Ketcham’s scorched earth review of all guilty parties includes multiple examples of the Mormon domination of local, state, and government agencies with control over public lands. “Until 1927 all Latter-day Saints who joined the church swore an oath against the United States to avenge the blood of their prophets, Joseph and Hyrum Smith. To this day, there isn’t a single Congressional delegate from Utah who isn’t Mormon. In Utah and Nevada, vast acreage of public lands has been ceded to the private sector to benefit a few people.”

Ketcham masterfully invokes history while looping in the Cliven Bundy Klan takeover of public lands, refusal to pay leasing fees, and threatening the government employees. Of great concern is the repeated trashing of public laws and lands that goes unpunished and robs our nation of protections that were approved by Congress. The promulgators of the Malheur Wildlife Refuge standoff, Dwight and Steve Hammond were, were given a pardon by President Trump. Yet another example of Trump flipping the bird to environmental and civil liberty groups.

“I could leave off here, the Grand Staircase a broken thing, its progressive experiment ended, the Bundy’s running victory laps, the civil servants of the public lands demoralized beyond any experience in their lifetimes, while an oligarch thug in the White House, naked in his hostility to environmental law and protections, nods approvingly.”

America has already lost seminal species such as the North American cheetah, wolves are mostly extinct, and bird populations are reduced by 50%. Even in environmentally friendly states like Washington and Oregon, the sage biome, which supports so much life, has been 90% eliminated. If you head east from Walla Walla you will encounter a bit of the sage, soon to be eclipsed by the controlled and chemically fortified wine industry.

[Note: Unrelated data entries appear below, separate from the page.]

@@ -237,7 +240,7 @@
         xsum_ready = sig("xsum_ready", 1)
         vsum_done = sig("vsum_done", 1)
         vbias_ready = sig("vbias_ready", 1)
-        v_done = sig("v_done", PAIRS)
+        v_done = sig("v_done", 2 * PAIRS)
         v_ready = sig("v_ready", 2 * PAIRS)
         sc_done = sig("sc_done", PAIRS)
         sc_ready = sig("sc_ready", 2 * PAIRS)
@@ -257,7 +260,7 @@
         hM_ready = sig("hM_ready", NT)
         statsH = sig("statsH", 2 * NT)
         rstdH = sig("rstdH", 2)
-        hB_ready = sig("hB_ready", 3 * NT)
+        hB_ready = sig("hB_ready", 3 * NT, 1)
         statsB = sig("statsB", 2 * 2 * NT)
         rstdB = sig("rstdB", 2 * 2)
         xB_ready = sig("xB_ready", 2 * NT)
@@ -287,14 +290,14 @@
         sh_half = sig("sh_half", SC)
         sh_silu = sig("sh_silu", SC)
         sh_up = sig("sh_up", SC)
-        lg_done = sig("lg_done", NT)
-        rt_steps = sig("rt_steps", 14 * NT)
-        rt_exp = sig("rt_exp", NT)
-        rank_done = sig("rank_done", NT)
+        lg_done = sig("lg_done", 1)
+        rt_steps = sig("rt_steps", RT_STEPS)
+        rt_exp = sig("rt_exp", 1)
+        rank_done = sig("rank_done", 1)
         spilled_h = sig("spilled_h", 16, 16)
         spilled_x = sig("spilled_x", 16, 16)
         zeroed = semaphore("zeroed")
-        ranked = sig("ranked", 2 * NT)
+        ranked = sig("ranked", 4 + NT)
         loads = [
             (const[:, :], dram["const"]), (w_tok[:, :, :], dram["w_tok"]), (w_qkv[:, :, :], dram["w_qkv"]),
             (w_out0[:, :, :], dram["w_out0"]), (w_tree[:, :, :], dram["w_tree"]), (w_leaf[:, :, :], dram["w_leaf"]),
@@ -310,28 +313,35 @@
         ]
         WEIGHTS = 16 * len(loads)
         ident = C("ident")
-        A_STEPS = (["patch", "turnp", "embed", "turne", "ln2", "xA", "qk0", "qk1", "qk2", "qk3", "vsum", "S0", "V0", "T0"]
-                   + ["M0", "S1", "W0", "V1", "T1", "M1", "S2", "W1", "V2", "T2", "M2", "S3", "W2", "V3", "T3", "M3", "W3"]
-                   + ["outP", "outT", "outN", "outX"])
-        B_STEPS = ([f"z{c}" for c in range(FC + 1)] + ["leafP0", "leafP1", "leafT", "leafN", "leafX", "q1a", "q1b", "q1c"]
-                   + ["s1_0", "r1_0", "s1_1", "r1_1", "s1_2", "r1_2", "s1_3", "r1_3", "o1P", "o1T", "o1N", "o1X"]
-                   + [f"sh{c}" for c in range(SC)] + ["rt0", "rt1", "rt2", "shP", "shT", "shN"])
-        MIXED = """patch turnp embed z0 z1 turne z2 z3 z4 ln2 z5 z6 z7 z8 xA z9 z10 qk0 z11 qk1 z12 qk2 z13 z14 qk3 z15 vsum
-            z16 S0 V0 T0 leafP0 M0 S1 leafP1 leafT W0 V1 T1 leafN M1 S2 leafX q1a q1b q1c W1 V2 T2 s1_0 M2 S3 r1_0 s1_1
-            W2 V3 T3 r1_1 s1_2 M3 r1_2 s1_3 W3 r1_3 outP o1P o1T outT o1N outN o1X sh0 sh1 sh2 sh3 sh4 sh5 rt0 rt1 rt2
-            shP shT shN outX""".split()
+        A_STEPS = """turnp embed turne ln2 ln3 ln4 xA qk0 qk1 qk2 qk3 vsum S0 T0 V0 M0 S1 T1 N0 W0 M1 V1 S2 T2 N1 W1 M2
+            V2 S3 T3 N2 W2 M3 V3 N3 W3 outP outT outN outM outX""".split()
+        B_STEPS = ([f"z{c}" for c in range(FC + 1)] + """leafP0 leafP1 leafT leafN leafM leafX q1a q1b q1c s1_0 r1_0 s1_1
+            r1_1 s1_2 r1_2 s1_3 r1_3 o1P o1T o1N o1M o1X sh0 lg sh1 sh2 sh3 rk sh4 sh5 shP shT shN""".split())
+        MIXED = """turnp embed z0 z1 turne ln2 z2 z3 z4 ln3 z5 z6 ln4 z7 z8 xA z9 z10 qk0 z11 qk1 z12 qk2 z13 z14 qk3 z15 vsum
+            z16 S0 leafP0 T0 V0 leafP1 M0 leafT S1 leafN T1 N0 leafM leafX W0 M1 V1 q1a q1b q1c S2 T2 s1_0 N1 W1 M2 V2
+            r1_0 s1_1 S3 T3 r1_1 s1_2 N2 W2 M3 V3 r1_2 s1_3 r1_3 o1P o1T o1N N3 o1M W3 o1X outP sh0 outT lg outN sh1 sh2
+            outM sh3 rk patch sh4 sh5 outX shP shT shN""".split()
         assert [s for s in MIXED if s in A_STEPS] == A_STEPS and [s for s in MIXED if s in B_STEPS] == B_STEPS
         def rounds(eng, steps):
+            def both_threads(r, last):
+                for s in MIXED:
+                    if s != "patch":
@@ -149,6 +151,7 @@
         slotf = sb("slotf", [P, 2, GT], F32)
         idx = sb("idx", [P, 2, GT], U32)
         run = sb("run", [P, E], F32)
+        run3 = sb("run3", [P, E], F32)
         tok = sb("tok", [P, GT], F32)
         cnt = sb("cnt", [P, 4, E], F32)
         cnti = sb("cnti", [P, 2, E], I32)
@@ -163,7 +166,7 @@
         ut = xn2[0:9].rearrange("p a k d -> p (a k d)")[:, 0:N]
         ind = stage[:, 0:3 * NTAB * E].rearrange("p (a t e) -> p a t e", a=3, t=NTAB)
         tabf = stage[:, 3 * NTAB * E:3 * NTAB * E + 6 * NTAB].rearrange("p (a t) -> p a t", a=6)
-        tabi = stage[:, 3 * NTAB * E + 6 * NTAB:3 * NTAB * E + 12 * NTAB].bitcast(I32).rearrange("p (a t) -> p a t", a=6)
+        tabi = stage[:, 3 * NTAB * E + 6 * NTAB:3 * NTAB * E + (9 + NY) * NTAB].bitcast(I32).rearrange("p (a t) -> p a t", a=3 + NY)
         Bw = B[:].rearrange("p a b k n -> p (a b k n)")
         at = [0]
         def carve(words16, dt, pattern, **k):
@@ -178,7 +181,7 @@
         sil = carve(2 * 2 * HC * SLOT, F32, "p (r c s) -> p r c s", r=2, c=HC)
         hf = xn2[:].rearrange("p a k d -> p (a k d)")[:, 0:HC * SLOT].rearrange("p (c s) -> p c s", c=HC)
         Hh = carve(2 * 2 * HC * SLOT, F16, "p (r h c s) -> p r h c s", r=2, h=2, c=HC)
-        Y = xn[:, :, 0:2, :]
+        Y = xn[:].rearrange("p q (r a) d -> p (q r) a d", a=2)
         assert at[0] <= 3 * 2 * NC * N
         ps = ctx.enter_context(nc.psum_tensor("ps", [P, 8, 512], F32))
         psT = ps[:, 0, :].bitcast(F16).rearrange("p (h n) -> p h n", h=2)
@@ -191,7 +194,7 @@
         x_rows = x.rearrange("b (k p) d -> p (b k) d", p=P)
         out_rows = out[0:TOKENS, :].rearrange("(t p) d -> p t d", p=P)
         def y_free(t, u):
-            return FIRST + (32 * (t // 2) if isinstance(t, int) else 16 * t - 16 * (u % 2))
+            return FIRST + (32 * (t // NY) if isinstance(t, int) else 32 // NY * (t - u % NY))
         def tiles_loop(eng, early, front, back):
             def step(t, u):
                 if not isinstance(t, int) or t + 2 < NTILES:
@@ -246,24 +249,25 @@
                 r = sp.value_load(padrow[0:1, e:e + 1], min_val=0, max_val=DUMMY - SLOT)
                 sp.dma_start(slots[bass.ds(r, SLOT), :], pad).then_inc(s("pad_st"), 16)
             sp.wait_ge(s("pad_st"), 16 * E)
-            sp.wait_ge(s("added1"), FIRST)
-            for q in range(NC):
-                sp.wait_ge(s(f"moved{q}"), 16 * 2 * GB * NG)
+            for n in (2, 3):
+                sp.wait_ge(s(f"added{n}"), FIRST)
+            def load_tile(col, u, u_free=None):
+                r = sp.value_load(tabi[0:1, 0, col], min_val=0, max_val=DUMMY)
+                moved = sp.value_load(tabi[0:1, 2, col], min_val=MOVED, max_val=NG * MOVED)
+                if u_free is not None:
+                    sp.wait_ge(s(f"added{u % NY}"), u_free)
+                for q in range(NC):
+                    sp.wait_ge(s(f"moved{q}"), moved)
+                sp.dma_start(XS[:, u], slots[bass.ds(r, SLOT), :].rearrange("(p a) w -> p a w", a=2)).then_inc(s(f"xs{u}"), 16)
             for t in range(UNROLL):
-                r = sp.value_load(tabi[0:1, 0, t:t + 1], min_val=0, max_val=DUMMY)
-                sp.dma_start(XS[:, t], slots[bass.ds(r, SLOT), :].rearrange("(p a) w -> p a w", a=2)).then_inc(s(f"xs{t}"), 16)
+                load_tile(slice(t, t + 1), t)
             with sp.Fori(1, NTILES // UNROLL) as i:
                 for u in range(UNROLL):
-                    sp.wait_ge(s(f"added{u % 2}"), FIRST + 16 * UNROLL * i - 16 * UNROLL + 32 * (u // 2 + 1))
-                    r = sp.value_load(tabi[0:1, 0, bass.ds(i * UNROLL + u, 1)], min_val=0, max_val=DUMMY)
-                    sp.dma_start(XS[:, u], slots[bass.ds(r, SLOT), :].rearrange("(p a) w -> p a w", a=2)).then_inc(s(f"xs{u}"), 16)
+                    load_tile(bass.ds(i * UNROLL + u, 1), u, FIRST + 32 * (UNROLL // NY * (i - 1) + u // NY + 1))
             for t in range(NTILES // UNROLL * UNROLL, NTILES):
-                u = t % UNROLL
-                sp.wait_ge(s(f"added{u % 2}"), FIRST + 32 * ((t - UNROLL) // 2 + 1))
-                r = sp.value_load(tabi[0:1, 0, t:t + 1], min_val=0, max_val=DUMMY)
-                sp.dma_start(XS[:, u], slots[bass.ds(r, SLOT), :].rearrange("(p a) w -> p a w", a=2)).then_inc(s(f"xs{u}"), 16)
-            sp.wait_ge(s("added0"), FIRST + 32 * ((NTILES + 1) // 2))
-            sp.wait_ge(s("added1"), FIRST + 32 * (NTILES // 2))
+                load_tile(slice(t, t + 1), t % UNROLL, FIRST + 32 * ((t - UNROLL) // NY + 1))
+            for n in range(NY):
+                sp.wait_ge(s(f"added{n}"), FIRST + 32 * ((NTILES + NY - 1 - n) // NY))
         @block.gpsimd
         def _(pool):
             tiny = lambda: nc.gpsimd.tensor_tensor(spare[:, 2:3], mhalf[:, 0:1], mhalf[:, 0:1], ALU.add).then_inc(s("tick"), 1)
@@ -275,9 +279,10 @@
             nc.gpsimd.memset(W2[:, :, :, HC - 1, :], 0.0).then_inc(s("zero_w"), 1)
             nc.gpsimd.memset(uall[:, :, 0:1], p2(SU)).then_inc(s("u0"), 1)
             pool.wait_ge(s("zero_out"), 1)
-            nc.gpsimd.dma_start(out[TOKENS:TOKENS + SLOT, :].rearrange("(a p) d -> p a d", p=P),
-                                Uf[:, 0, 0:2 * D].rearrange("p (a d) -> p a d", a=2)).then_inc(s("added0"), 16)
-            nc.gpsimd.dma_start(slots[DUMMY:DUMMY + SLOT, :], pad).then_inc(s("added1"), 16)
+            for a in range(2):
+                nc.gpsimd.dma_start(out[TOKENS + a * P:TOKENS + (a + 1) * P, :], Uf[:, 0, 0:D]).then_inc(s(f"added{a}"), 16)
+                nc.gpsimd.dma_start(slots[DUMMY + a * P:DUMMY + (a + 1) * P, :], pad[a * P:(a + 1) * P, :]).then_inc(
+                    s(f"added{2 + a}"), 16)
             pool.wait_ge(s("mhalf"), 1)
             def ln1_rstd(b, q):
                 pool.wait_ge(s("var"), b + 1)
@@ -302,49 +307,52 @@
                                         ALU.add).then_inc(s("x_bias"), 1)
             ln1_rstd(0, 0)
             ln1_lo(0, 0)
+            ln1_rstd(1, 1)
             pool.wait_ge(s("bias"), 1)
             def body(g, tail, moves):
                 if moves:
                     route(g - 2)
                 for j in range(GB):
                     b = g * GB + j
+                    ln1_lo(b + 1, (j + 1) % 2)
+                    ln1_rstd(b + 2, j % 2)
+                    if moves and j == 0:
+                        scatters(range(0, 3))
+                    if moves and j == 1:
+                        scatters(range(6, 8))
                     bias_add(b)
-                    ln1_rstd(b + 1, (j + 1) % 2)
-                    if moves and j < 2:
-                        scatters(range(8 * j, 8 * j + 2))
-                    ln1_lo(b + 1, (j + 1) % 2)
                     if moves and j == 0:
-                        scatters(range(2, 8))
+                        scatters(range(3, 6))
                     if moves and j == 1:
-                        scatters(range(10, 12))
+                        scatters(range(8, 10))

In 2017, the sacred Environmental Species Act continued to dissolve, impacting the grizzly bear, where it is now open season on these amazing creatures outside of Yellowstone National Park. As of this review, there are thought to be a small grizzly population in the Okanagan in Washington State, just a hair’s breadth from Idaho. Grizzlies were de-listed in June 2017 under the Obama Administration. Plaintiffs to this egregious act included: The Sierra Club, Center for Biological Diversity, National Parks Conservation Association, and the Humane Society of the United States. Female grizzlies rely on white bark pine forests, and 75% of these trees have been destroyed. Wyoming’s grizzly specialist in fact, killed a grizzly, without provocation, within 25 feet of the bear, which is illegal.

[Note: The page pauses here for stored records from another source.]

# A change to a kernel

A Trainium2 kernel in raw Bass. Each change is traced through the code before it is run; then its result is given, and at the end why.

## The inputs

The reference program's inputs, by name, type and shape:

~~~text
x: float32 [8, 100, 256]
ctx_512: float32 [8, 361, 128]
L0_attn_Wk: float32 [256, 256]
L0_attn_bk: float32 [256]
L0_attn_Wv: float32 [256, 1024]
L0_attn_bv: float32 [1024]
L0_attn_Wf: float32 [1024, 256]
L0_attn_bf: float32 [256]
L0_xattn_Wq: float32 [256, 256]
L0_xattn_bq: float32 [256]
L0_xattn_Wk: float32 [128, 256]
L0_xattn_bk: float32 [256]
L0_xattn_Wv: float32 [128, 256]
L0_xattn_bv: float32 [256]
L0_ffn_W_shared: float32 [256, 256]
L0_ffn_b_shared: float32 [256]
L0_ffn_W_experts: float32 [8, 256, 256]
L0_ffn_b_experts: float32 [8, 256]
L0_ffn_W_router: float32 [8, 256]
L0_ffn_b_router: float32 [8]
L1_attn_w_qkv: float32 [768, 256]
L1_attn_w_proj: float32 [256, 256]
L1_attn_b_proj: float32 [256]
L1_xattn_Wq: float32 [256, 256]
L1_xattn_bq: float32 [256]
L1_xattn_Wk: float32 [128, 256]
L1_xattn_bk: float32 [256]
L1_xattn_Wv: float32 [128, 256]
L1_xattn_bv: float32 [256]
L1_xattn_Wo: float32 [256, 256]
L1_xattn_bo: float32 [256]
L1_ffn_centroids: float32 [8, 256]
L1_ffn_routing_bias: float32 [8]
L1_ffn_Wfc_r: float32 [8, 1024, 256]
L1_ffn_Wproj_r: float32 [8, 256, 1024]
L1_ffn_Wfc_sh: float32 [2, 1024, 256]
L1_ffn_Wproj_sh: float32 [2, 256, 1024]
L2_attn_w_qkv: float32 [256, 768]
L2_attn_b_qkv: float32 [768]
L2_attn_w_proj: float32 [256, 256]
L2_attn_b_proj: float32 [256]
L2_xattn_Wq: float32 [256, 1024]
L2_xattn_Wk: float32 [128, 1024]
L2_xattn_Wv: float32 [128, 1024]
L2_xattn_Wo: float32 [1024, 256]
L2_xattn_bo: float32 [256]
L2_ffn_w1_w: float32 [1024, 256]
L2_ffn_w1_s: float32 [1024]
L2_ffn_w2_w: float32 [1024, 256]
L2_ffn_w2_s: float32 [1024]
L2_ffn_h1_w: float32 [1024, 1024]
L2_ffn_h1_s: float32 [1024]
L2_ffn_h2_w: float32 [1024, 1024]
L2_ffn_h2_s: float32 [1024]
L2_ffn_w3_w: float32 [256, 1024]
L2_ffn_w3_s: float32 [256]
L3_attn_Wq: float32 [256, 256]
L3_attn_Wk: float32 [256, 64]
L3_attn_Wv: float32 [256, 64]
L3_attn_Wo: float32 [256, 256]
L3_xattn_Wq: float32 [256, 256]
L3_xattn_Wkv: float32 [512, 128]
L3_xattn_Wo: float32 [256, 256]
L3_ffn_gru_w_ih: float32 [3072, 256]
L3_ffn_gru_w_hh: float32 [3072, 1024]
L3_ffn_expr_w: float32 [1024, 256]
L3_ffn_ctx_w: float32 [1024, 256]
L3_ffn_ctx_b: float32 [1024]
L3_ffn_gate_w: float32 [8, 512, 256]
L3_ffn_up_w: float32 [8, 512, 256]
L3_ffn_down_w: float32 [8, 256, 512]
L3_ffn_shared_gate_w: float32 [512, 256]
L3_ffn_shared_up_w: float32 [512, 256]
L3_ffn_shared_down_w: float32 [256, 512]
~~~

This Land is a depressing but engrossing tome and is a must read to better understand public land mismanagement. The book is replete with ample testimony from Fish and Wildlife, Forest Service, and Bureau of Land Management employees who were muted, harassed, and forced out when they dared to publish scientific results that would interfere with profiteering on public lands. These people, heroes all, deserve the Congressional Medal of Honor. Full stop.